WHAT YOU ARE ASKED TO DO:
Say how many lines of the data contain "TensorEngine", and nothing more.

Stored items from a collection:
________________________

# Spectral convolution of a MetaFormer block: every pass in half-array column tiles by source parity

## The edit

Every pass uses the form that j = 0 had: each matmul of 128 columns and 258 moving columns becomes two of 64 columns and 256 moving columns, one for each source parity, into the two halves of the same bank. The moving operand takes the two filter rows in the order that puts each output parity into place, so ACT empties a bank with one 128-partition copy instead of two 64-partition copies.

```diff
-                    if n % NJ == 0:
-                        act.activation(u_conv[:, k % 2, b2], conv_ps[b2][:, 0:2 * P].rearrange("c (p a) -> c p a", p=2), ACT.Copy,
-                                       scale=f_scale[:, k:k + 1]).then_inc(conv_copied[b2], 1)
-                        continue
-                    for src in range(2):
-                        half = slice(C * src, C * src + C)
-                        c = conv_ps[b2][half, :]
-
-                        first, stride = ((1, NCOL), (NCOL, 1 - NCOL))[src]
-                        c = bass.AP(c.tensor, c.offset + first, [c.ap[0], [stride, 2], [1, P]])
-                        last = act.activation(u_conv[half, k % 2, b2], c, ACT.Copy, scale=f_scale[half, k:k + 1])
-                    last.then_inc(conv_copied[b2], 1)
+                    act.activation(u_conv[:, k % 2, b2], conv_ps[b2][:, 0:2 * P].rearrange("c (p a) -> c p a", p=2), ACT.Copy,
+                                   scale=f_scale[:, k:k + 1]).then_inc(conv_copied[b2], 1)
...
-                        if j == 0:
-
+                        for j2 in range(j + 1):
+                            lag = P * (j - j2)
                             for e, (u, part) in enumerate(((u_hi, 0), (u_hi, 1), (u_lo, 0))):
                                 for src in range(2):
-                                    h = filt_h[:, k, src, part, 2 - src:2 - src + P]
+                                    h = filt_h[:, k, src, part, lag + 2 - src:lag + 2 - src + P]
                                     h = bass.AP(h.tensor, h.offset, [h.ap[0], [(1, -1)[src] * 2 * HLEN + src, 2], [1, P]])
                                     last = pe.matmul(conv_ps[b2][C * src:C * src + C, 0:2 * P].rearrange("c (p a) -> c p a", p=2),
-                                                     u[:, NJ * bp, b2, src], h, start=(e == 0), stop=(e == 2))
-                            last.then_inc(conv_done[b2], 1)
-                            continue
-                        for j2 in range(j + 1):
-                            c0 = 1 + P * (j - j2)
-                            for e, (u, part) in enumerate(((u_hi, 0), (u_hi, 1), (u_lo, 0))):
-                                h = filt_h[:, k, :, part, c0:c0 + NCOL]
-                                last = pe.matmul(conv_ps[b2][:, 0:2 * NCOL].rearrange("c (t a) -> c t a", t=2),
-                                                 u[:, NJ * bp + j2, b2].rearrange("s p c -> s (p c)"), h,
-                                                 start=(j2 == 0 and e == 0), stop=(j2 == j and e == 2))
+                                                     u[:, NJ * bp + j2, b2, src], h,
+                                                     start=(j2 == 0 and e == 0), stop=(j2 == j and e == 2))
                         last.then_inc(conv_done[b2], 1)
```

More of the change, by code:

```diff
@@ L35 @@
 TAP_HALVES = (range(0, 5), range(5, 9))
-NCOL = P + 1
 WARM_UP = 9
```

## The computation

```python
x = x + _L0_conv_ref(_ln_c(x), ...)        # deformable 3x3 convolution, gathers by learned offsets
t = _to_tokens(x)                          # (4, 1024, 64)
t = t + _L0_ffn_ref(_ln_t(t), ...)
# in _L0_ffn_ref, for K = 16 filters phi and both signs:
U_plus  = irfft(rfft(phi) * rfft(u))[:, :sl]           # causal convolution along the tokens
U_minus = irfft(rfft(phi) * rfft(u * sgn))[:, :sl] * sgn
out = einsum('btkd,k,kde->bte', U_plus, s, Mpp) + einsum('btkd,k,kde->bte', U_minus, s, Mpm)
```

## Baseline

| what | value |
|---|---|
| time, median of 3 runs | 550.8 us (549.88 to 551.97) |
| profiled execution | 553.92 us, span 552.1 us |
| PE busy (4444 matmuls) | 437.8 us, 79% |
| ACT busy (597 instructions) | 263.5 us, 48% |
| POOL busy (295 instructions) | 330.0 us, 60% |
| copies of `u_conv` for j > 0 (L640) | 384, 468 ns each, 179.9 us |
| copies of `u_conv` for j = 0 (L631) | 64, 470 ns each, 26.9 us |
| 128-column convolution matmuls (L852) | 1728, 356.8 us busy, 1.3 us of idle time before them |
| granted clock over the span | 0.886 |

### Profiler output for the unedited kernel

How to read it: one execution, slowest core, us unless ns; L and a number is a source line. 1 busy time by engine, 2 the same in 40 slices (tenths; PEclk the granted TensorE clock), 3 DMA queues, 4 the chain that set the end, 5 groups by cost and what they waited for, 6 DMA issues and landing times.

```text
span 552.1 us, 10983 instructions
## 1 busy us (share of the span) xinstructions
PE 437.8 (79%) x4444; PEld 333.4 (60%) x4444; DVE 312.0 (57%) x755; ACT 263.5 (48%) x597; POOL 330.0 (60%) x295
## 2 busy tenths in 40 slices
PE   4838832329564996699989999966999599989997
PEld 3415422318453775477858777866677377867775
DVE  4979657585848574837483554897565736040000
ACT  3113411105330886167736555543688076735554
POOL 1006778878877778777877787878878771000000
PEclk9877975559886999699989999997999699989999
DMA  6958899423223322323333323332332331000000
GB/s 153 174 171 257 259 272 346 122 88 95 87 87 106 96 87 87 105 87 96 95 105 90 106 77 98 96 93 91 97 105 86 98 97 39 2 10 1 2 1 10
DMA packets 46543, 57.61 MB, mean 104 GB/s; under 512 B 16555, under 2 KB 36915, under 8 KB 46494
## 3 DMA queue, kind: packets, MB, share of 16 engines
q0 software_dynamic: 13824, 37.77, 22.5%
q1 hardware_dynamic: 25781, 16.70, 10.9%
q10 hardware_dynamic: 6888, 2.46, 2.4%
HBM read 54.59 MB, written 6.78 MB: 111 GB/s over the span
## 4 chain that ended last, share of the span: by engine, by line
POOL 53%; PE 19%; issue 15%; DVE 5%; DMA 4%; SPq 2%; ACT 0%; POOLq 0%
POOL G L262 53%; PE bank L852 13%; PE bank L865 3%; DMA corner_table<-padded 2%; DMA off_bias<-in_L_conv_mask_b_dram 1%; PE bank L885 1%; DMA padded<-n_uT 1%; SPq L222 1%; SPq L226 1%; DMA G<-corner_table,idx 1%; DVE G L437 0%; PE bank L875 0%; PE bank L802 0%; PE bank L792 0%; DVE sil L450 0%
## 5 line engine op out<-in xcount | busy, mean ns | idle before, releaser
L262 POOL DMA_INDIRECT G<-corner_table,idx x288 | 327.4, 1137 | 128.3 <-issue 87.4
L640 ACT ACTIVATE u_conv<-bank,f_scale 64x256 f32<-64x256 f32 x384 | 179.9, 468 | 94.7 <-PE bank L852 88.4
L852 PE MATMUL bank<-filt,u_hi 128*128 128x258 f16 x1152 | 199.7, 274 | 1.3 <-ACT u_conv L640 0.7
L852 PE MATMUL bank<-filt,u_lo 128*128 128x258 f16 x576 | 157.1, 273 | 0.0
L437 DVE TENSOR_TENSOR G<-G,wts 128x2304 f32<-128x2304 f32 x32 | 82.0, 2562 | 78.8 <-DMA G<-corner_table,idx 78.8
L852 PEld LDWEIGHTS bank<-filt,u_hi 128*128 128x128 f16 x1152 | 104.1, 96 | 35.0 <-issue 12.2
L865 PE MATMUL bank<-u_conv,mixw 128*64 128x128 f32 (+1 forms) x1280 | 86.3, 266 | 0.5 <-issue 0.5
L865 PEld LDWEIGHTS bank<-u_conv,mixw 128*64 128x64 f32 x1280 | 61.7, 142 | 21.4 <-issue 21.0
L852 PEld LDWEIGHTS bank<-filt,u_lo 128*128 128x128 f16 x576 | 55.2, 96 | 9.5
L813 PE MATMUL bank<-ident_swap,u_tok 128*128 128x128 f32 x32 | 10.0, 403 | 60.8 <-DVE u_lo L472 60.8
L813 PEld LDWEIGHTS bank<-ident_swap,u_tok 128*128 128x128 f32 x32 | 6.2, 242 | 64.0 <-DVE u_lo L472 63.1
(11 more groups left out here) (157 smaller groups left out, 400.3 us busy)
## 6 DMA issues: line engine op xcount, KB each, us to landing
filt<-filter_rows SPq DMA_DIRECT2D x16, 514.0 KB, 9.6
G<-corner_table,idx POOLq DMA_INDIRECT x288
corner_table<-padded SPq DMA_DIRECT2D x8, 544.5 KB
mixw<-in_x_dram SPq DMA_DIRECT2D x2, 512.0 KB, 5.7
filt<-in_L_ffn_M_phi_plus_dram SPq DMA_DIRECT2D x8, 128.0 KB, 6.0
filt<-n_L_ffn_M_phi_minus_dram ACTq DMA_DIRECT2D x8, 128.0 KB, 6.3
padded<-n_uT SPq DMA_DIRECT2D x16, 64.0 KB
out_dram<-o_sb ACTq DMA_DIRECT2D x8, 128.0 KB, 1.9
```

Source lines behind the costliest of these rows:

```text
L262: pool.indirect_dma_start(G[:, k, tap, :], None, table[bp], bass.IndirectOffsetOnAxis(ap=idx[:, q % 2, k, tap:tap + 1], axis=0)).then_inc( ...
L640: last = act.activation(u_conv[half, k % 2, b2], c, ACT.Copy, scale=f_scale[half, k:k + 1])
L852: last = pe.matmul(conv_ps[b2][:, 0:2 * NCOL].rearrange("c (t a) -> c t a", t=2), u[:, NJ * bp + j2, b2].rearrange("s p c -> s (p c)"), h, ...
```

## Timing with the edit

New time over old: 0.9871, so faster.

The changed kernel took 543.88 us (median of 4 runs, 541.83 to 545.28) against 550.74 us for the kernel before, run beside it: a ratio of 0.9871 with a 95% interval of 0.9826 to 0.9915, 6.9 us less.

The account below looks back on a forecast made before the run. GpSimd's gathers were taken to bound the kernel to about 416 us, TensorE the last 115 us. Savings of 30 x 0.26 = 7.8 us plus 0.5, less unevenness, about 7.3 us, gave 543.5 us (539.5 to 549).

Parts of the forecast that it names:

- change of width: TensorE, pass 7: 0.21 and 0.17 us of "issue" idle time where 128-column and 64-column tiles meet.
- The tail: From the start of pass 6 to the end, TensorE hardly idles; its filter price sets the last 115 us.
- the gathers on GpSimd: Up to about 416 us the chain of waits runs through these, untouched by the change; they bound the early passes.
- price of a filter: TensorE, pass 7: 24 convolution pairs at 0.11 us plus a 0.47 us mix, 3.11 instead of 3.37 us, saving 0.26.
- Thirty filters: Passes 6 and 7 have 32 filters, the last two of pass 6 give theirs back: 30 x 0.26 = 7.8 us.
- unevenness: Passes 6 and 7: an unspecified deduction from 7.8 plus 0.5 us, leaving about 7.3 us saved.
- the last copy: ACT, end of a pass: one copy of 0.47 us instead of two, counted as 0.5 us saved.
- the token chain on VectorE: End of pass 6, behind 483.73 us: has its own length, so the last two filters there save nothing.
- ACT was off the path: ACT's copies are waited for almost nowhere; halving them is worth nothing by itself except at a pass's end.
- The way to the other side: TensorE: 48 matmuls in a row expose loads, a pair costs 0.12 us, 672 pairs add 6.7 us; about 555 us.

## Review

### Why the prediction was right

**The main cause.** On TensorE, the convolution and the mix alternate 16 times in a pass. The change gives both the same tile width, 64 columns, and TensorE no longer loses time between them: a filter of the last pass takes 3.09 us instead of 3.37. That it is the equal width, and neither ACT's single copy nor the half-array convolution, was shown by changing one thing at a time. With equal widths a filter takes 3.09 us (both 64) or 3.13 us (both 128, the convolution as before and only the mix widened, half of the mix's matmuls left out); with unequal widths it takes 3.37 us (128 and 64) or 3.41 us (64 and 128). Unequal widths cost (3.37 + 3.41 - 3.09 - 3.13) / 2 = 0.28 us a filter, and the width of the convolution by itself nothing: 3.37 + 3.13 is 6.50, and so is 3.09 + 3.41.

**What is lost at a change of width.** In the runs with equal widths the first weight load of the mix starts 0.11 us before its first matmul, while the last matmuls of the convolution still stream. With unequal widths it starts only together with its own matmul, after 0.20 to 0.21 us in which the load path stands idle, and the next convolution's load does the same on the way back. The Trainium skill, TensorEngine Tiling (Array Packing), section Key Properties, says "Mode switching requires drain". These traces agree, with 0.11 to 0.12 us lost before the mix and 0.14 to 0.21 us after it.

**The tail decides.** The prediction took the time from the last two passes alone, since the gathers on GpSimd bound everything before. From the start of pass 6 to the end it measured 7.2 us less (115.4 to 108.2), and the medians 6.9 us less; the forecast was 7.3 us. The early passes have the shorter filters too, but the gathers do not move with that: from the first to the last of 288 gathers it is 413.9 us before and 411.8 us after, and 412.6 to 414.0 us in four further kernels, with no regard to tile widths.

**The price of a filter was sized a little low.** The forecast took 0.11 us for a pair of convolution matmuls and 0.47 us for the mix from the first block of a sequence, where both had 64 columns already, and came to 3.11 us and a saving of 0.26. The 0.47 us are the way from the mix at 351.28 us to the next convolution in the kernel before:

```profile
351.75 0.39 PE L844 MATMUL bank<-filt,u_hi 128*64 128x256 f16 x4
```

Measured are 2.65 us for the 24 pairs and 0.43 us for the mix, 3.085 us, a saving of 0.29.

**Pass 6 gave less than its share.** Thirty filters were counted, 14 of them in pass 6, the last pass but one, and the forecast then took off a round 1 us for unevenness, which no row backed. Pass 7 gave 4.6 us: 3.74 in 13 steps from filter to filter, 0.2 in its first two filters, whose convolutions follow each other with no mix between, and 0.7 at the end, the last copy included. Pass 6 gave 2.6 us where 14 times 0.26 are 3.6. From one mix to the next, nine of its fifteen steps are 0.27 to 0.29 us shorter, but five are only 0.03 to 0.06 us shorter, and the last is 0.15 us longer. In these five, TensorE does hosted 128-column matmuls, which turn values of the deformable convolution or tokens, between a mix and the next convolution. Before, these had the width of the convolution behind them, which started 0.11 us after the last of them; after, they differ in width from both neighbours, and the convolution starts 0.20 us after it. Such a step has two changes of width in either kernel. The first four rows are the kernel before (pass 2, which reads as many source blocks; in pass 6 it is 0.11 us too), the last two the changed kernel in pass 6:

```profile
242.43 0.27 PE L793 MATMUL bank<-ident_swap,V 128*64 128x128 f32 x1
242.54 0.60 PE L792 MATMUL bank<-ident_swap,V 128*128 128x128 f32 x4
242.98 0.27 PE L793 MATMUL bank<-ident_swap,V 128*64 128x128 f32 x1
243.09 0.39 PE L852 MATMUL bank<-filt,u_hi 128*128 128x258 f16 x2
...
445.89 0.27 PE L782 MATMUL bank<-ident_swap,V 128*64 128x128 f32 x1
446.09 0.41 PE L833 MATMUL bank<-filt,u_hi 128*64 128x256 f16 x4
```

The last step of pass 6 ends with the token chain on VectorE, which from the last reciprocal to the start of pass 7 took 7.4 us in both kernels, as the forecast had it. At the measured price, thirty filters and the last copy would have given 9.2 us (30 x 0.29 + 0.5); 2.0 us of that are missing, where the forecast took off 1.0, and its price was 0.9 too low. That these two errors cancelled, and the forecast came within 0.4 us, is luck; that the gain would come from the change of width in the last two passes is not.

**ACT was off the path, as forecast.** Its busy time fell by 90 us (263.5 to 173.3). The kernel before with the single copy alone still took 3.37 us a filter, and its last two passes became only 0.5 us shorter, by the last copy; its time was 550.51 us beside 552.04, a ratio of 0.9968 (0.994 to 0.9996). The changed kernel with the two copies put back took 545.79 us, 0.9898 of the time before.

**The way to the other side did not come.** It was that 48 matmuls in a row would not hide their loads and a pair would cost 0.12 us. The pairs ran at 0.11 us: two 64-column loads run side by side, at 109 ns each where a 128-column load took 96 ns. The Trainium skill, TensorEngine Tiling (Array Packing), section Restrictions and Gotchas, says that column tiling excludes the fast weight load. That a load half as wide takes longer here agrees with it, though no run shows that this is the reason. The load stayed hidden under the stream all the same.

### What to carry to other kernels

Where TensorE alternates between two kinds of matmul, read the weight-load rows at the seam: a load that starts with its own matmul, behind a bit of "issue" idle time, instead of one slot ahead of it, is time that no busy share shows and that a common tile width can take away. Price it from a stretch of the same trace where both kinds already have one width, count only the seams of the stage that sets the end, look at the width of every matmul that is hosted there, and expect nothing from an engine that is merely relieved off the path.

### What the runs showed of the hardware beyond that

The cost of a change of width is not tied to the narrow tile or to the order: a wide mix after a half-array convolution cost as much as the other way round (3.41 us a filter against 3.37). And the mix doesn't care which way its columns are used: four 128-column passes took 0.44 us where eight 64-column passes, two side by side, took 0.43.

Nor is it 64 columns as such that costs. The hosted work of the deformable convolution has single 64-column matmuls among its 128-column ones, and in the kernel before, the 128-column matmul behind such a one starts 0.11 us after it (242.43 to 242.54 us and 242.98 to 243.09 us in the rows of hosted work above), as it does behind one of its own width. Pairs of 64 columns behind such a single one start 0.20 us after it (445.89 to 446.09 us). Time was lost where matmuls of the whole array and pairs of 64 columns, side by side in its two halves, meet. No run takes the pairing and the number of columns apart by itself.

________________________

TASK ANSWER:
2